**Try it**
Which lines in the records below mention the word "CELLS"? Copy each one out.

**Information**
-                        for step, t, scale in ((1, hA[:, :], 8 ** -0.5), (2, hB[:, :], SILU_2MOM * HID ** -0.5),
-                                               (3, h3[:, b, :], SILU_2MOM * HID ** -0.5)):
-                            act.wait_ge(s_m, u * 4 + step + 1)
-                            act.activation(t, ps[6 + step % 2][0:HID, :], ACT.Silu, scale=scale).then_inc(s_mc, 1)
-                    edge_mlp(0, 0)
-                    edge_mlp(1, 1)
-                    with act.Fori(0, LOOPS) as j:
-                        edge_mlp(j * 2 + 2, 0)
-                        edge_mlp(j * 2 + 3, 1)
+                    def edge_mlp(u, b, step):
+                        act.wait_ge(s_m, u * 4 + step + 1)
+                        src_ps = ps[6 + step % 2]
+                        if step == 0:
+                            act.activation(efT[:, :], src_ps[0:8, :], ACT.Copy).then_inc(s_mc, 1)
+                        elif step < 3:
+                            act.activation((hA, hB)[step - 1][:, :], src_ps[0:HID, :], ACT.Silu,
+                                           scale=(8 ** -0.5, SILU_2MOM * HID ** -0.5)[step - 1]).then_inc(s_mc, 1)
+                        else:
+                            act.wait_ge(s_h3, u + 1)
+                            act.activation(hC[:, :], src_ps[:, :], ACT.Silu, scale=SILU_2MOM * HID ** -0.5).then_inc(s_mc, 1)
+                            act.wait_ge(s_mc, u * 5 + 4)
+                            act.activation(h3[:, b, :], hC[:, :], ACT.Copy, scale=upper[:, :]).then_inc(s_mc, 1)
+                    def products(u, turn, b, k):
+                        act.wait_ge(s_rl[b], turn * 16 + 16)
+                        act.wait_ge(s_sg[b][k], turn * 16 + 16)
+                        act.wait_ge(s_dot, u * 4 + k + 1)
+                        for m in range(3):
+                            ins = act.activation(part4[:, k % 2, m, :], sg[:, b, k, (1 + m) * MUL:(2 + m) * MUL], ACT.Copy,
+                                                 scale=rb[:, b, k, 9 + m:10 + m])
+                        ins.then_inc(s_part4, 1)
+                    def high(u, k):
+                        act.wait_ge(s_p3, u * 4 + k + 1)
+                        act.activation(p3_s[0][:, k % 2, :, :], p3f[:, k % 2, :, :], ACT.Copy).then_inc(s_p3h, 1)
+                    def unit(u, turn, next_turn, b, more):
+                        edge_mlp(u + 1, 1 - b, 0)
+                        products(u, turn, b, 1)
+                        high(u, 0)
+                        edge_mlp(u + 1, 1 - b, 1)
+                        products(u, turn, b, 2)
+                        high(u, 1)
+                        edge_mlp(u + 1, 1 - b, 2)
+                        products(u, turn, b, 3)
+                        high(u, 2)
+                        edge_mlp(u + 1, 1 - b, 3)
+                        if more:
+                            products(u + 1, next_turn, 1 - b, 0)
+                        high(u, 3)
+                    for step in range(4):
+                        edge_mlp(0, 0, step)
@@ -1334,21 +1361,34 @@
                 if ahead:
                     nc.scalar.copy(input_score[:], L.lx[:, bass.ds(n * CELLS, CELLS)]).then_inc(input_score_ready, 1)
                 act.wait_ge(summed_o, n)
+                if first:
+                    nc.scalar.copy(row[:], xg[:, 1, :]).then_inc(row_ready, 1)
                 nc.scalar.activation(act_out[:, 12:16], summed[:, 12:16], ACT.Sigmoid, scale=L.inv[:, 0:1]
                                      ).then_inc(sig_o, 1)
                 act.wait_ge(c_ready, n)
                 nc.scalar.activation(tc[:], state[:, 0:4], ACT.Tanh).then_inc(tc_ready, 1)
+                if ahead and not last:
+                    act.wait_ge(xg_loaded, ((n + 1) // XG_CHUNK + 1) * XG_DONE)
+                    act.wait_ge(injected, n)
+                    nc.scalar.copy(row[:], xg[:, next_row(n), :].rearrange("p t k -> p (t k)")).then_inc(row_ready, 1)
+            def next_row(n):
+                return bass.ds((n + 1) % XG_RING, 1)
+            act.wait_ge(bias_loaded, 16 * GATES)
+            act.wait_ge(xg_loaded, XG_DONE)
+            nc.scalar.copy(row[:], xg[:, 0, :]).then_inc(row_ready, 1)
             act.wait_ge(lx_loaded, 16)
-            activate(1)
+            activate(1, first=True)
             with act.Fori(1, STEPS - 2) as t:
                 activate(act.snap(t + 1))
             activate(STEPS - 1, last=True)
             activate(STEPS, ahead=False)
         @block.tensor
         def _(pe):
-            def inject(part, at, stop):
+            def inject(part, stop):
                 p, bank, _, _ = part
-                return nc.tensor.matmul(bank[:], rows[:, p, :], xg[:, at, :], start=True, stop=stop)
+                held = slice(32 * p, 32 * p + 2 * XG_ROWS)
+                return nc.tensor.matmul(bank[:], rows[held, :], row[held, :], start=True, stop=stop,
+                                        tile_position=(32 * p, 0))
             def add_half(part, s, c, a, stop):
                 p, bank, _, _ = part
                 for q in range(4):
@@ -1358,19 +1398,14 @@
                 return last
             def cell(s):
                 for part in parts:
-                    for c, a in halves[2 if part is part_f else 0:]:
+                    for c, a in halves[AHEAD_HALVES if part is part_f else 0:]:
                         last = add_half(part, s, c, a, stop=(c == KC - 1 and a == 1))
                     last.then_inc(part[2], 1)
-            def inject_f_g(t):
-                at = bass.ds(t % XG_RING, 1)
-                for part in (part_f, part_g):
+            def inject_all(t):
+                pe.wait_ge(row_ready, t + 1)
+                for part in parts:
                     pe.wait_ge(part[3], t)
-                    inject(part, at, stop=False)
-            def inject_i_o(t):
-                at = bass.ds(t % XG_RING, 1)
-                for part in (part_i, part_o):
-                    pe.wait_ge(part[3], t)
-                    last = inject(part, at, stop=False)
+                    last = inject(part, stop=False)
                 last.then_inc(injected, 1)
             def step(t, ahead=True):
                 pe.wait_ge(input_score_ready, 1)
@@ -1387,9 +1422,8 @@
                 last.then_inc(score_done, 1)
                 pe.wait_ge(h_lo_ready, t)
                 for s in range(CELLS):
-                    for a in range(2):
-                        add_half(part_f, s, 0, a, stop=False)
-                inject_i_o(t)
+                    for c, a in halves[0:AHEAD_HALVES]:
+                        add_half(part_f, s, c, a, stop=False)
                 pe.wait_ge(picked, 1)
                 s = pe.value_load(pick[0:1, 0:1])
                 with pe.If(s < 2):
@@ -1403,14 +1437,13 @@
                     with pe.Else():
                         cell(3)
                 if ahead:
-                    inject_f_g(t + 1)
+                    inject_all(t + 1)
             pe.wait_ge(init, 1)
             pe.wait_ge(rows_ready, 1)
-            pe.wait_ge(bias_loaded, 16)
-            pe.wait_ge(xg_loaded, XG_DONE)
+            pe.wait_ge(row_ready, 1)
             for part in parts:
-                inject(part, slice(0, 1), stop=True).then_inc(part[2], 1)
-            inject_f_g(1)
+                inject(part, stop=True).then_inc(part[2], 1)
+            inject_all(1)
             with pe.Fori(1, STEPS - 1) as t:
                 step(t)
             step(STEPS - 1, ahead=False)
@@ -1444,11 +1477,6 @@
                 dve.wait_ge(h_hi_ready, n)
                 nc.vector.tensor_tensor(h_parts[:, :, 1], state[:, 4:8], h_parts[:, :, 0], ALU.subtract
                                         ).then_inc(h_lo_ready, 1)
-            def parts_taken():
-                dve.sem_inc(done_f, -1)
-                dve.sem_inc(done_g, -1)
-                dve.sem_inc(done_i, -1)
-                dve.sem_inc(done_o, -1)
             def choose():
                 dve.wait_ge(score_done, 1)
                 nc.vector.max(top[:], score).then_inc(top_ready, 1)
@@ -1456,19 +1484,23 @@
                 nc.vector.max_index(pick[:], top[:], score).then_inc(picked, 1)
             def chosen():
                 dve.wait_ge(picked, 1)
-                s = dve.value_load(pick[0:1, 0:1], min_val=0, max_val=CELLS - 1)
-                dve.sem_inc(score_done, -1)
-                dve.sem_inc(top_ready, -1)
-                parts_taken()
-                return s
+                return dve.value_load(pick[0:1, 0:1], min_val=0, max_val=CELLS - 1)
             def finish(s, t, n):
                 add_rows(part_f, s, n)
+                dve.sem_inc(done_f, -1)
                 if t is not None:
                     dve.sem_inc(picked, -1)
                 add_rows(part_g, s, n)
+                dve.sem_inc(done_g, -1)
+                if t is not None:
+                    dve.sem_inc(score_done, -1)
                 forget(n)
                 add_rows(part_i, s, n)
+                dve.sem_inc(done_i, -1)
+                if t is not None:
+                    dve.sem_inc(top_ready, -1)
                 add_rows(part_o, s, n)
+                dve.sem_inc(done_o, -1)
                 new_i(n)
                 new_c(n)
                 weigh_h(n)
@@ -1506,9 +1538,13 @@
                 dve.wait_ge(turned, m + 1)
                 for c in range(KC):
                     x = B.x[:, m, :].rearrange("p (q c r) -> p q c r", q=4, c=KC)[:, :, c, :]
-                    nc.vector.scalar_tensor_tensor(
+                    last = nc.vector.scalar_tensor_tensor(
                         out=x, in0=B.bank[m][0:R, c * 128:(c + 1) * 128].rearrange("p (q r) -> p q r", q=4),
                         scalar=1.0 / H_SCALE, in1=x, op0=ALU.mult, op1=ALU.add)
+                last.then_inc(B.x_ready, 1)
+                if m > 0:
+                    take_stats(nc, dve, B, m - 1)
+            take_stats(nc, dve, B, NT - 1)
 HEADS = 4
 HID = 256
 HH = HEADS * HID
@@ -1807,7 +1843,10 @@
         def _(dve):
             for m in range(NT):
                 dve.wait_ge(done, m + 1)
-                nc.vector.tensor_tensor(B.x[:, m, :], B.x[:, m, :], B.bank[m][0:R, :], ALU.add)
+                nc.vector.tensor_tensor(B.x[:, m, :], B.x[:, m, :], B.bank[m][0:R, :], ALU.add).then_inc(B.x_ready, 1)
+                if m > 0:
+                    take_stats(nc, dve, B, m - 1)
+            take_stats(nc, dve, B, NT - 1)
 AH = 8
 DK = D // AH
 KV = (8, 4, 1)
==
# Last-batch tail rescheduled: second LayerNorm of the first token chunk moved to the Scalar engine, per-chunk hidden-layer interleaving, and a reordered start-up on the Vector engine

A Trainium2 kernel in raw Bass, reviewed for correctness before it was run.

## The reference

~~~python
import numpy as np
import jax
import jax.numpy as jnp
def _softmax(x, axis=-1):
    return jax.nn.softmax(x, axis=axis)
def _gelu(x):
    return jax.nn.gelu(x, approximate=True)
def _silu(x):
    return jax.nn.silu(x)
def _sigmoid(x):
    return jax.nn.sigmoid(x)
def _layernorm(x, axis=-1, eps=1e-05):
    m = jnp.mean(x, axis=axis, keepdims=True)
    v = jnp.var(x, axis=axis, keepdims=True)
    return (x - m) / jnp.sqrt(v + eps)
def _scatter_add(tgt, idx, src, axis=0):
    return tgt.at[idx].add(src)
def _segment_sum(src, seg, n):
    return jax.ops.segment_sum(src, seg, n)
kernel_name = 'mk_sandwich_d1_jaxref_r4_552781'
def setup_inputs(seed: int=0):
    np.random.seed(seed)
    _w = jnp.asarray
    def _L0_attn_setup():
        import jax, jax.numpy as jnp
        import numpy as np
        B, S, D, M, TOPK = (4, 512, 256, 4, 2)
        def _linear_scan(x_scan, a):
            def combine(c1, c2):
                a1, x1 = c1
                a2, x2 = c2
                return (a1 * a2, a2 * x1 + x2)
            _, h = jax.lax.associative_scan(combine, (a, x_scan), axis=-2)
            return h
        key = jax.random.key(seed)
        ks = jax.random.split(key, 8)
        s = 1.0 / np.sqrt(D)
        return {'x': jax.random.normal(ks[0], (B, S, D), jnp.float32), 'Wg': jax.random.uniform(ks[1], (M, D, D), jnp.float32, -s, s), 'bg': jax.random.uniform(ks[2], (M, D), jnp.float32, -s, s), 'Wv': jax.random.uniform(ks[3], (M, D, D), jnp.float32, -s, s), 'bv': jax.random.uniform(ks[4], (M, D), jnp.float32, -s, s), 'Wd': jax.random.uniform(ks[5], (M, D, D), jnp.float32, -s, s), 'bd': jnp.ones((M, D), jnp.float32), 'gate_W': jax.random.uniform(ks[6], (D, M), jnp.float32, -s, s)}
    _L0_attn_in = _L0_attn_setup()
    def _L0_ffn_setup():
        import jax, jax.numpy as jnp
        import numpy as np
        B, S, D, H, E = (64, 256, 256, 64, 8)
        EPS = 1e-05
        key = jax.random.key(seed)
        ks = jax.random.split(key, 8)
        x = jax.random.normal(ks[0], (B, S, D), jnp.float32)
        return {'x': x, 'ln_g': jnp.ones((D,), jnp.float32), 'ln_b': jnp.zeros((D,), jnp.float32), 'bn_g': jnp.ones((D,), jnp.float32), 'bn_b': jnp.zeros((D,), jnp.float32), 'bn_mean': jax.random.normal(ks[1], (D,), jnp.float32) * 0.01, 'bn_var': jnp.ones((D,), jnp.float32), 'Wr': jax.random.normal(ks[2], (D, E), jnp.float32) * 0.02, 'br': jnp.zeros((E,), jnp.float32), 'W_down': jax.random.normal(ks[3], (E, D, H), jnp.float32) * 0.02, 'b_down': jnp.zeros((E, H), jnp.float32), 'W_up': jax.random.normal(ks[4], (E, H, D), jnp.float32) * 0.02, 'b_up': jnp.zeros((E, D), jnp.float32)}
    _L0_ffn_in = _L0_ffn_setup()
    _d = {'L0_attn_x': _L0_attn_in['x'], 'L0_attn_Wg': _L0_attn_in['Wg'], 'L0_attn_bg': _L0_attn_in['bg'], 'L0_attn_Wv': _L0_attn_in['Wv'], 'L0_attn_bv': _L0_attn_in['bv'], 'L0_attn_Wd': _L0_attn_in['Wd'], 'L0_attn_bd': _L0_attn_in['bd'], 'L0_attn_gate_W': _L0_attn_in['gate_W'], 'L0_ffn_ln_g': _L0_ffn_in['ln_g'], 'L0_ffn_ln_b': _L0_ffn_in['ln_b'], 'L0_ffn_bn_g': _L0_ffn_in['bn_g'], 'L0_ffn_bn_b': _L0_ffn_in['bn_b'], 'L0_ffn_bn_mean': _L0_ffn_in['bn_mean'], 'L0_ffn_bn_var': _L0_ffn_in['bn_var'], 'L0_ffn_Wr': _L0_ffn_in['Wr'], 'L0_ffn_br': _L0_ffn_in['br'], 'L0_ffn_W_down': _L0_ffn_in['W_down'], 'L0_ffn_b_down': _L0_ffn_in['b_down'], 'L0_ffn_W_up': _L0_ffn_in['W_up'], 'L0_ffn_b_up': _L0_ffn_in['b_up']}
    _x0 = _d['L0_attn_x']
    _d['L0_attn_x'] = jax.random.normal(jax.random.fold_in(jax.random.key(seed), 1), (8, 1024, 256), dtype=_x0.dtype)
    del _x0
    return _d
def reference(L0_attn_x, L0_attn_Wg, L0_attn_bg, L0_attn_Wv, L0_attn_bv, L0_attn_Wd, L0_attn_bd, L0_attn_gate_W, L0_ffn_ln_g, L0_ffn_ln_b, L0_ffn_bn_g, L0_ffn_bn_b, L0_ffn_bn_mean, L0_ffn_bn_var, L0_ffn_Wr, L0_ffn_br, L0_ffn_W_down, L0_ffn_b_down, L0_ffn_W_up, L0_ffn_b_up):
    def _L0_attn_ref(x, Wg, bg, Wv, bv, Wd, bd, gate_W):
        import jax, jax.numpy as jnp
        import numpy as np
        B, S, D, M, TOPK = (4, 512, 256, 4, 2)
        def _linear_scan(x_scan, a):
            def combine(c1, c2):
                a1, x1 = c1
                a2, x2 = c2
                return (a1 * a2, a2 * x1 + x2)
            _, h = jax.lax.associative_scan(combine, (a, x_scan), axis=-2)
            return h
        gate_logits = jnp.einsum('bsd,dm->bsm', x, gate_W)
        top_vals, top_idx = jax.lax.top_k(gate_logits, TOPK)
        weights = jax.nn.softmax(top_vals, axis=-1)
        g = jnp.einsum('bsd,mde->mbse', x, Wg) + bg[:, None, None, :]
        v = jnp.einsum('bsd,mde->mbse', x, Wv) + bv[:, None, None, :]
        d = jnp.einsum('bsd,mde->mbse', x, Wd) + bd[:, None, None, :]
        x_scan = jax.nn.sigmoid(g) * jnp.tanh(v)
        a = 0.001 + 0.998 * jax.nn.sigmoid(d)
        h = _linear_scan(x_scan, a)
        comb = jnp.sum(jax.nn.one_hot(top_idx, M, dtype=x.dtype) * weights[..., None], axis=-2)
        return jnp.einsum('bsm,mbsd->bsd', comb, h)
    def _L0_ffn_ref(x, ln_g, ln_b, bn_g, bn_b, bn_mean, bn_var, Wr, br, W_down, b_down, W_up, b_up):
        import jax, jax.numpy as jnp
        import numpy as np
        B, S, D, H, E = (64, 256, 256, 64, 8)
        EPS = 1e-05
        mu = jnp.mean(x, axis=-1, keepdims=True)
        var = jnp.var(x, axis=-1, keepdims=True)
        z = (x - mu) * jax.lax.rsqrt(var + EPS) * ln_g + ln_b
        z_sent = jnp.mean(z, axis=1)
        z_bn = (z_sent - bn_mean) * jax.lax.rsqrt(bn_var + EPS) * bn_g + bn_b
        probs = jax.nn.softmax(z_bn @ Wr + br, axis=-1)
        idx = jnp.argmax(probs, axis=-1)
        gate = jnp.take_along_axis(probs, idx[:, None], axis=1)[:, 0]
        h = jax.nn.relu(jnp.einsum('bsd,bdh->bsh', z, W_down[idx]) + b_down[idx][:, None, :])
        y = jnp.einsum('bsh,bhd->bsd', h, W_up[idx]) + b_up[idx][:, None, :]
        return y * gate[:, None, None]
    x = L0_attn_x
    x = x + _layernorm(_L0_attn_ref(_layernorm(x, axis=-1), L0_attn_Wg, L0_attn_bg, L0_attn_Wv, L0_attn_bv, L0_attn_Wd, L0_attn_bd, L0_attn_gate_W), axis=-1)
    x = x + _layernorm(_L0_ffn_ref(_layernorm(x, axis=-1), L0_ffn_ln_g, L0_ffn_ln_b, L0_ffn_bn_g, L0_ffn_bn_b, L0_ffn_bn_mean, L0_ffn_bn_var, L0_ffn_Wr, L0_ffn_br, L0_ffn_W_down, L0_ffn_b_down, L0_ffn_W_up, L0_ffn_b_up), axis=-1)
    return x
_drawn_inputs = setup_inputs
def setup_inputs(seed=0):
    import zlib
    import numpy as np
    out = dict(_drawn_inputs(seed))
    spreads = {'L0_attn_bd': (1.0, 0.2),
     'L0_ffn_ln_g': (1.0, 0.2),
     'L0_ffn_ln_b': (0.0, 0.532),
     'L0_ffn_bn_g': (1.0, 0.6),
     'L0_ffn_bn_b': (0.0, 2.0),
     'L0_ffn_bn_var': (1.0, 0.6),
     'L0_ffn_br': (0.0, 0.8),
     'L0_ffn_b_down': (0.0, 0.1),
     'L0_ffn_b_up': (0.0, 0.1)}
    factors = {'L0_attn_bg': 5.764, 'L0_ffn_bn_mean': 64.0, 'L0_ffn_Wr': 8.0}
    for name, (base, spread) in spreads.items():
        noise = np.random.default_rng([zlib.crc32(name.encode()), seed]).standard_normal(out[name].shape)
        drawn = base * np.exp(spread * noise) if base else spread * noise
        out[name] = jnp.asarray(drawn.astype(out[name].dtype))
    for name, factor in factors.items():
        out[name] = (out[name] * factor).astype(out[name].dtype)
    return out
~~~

**Answer to the exercise**
                     nc.scalar.copy(input_score[:], L.lx[:, bass.ds(n * CELLS, CELLS)]).then_inc(input_score_ready, 1)
                 for s in range(CELLS):
-                s = dve.value_load(pick[0:1, 0:1], min_val=0, max_val=CELLS - 1)
+                return dve.value_load(pick[0:1, 0:1], min_val=0, max_val=CELLS - 1)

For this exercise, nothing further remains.